This week for Oahu Fresh, we’re headed to the French countryside to enjoy a classic late Summer meal, ratatouille.
Ratatouille is a simple dish, and features some of the produce most likely to be in abundance this time of year in the Northern latitudes: tomatoes, eggplant, zucchini, and peppers. Of course, we’re lucky in Hawaii as we get four seasons of vegetables, but in other climates with more drastic seasonal changes, this dish is one of the last best ways to celebrate the bright flavors of summer.

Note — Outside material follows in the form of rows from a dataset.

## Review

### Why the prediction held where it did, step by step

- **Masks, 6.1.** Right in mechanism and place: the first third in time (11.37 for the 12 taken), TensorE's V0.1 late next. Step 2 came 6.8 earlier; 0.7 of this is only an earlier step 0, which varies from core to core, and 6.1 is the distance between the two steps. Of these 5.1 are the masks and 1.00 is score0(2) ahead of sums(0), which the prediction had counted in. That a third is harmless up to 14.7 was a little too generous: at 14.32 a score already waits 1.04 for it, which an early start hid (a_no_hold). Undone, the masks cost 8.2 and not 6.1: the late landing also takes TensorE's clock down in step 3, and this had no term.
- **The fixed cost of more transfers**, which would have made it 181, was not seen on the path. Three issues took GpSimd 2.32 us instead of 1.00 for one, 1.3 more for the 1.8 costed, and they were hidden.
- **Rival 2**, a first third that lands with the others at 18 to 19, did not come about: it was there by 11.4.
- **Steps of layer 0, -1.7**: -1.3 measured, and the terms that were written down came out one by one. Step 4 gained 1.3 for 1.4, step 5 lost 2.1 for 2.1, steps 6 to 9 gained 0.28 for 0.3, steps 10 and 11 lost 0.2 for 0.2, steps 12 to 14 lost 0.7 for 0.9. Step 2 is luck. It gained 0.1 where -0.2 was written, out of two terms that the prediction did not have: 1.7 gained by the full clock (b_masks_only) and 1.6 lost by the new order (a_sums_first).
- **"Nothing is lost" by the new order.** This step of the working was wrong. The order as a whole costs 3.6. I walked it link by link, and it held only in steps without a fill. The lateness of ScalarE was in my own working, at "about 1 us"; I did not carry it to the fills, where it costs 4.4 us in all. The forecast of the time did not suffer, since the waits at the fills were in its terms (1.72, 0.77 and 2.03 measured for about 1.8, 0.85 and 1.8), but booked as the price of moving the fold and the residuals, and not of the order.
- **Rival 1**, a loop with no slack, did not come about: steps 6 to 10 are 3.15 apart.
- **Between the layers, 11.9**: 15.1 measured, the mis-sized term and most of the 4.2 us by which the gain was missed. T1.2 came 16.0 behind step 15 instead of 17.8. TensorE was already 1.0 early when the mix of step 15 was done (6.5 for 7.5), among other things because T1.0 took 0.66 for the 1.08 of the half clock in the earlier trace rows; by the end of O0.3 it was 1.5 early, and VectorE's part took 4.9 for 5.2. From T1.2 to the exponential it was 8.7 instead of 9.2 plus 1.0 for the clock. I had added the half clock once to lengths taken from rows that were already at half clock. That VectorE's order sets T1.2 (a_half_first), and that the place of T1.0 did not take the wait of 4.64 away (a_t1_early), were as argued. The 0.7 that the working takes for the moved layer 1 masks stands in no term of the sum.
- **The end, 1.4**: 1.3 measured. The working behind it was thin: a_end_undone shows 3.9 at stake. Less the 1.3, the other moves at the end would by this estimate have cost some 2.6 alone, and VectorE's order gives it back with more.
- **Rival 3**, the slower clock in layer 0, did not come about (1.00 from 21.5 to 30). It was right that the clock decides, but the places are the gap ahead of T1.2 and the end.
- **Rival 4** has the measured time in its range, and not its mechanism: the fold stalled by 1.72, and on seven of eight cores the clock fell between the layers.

It’s been years since I made a ratatouille, and so I did a little research about this simple dish. Turns out, ratatouille is an opportunity to show off my art skills too! I did my best to make it look gorgeous in my cute vintage Pyrex:
Ratatouille is great for lots of reasons: you can swap out the type and amount veggies depending on what you have, and it can be served with an array of foods, like pasta, atop pizza, or stirred into polenta (seen in the pictures below). It can also be thinned out and served as a chunky stew.
I really wanted to make this version of the ratatouille, as it’s so very pretty. However, if I were to make it again, I’d likely chop all the veggies smaller and cook atop the red sauce on a rimmed baking sheet. While the large rounds of veggies are pretty, and would work great for pizza, it was harder to eat with the polenta!
4 Tablespoons olive oil, divided
1 cup diced red onion
1 red bell pepper, diced finely
2-4 cloves garlic, minced
1½ cup blended or chopped fresh tomatoes (or 1, 15-ounce can crushed tomatoes)
½ cup fresh chopped basil (or 1 Tablespoon dried basil)
½ teaspoon of salt
1 medium-sized green zucchini, sliced into ⅙-inch rounds
1 medium-sized yellow zucchini (squash), sliced into ⅙-inch rounds
1 medium-sized Japanese eggplant, sliced into ⅙-inch rounds
Fresh basil for garnish
- In a large skillet, warm 2 Tablespoons of olive oil over medium heat. Add the onions, peppers, and garlic, and cook until very soft–about 10 minutes.
- Add tomatoes and salt, and stir to combine. Let cook for 10 more minutes, mashing the tomatoes as needed. Remove from heat, and stir in fresh basil, leaving some for garnish
- Once the tomato mixture has finished cooking, layer onto the bottom of the baking dish of choice.
- In a large bowl, toss the sliced veggies with 2 Tablespoons remaining olive oil and a pinch of salt.
- Atop the tomato sauce, layer alternating rows of veggies onto a baking sheet (eggplant, yellow squash, zucchini, then repeat). Alternatively, arrange all veggies into a spiral atop the sauce in a high-sided baking dish (the one I use in the video is about 6-inches across).
- Bake in the oven at 375º for 30-45 minutes; check for doneness and that veggies have softened. Total time will depend on how you chop the veggies. Zucchini should be soft and pliable, and eggplant should be softened considerably with a bit of toothsome bite.
- Remove from oven, and garnish with fresh basil.
- Serve atop polenta, pizza, or as a side dish with fresh bread.
Yield: 2-4 servings, depending on how you serve it
Bonus Recipe: Homemade Polenta
I realized when drafting this article that my site is missing one of my favorite foods: super creamy, dreamy polenta! Polenta is simply coarse-ground cornmeal that is cooked until totally soft (and it’s also known as grits). I like to cook my polenta with half water and half plant-based milk. You can stir in cheese or vegan cheese to taste (more is better!), and sometimes I’ll add my homemade coconut yogurt for flavor and texture. I sometimes cook onions or sun-dried tomatoes into my polenta, but plain is perfect too!
1 cups water
1 cup unsweetened plant-based milk
½ cup dry polenta (course-ground cornmeal)
½ teaspoon each black pepper and dried basil
1 cup shredded cheese or vegan cheese, or a few Tablespoons vegan yogurt
- Bring all ingredients to a boil in a medium-sized skillet. Stir once boiling, and turn heat to low.
- Cook for another 15-20 minutes, stirring occasionally. Polenta has the ability to absorb huge quanties of liquid, so if it seems dry add another 2-4 Tablespoons of water and let it continue cooking.
- The resulting polenta should be totally creamy and smooth, with no crunch.
- Add more salt to taste, and stir in cheese or yogurt, if using.
- Let cool before enjoying.
- Note that polenta will get much harder when cooled, so you may need to add more liquid when you warm up leftovers.